Although the writer firmly believes in the co-operative marketing of farm produce, and considers that the success already secured in this work is conclusive evidence of the practicability and desirability of co-operation, it would not be fair to infer that co-operation has entirely driven out private or corporate enterprise. Just as a goodly per cent. of the citrus fruit of California is still handled by private dealers, so in Denmark we find that nearly one-half of the eggs sent to England are handled by private companies. Let it be noted, however, that these companies maintain a system of buying on merit which enforces high quality that is not to be found where private buyers are without the spur of co-operative competition. Before co-operation entered the orange regions of California, the fruit was poorly packed and handled and the markets at times so glutted, that shipments of fruit sometimes failed to pay the freight, and this was actually charged back to the unfortunate grower. Co-operation has done away with this waste. In like manner the great loss from decomposed eggs and half hatched chicks is unknown to the egg trade of Denmark.
Corporation or Co-operation?
The community of farmers producing a large quantity of a single kind of product is the coming form of agricultural enterprise. Will this community be promoted by corporation or by co-operation?

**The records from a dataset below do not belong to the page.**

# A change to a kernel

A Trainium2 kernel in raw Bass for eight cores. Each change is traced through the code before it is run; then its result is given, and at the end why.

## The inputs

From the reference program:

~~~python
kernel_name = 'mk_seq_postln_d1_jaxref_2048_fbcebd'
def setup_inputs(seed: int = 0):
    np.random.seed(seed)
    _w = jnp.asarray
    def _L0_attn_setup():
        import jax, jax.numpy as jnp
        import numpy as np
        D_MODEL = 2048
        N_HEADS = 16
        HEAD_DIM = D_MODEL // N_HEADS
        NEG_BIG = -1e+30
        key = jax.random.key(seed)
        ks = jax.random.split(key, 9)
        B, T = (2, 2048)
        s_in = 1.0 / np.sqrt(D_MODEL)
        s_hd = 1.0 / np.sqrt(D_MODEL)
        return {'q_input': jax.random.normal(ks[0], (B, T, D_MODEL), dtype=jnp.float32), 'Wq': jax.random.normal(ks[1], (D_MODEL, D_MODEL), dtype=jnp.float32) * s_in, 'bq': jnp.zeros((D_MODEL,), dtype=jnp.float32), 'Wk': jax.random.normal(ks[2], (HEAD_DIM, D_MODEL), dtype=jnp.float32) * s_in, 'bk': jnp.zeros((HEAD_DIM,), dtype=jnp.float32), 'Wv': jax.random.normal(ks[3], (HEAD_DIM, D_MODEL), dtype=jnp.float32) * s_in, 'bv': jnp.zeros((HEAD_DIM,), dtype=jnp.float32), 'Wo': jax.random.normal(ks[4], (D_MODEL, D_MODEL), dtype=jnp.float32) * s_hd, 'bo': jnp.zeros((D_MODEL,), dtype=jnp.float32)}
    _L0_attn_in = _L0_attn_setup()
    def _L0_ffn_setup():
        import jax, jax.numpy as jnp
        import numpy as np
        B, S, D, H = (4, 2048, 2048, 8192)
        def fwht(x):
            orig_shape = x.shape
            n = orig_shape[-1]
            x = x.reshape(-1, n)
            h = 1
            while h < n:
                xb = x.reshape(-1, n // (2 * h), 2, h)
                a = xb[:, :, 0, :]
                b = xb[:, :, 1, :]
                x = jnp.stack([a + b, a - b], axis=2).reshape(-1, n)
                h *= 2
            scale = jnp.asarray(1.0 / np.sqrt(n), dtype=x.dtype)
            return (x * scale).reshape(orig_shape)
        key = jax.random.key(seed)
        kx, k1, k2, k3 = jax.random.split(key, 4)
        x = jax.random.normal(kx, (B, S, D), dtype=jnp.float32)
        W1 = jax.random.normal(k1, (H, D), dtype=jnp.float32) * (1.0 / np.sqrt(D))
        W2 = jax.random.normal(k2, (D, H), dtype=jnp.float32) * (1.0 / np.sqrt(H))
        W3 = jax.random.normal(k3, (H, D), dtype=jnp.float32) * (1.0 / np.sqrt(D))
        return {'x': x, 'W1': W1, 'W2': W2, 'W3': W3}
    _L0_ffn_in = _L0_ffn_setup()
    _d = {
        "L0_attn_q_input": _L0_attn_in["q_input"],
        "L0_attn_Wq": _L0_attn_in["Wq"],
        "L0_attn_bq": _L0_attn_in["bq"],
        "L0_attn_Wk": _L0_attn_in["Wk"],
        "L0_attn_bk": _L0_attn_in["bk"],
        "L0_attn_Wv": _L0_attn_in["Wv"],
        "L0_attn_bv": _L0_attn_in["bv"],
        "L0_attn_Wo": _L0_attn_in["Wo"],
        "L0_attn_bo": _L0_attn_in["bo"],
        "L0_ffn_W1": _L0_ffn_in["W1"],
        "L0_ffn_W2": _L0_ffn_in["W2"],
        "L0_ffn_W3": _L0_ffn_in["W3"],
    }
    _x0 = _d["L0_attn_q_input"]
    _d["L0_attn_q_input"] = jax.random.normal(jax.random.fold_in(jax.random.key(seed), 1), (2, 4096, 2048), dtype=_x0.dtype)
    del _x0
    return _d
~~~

Arthur Brisbane says, "As individual control of the Government has been superceded by collective control, so individual control of industries will be followed by collective control. That is the natural order."
Brisbane is right. The individual, or the corporation, which is an individual using other men's money, foreruns co-operation, because the individual knows exactly what he wants to do and the big group of individuals does not know what they want or how to do it until individuals have, by concrete successes, shown them.
When the creameries were started, co-operative creameries were unsuccessful and could not compete with privately owned creameries. The farmers have now become too wise to be "easy-marks" to the fake creamery promoters or to trust their butter sales to a comparative stranger and co-operation is a success.
Poultry communities cannot be made out of whole cloth by the co-operative plan. Private corporations will be necessary to launch these enterprises. When they have reached the stage of development now to be seen in Little Compton and Petaluma they are ready for co-operation.
I have emphasized the point that the private corporation is the natural forerunner in this matter in order to discourage premature or over-ambitious efforts at co-operation. Whenever a community of poultrymen or, for that matter, a community of growers of any perishable form of products, who are already successful in the producing end, wish to take up co-operation and will see that men are selected to manage it who will use the same precautions to guard against incompetency or graft that they, as individuals, would use in their own business, there is excellent chance of success.
Go slow. Do not expect to get rich quick by "cutting out the middleman's enormous profits," for the middleman's profits are not enormous, and if you see that your co-operation is not paying, give it up and confess to yourselves that you do not know as much about the business as your private competitors.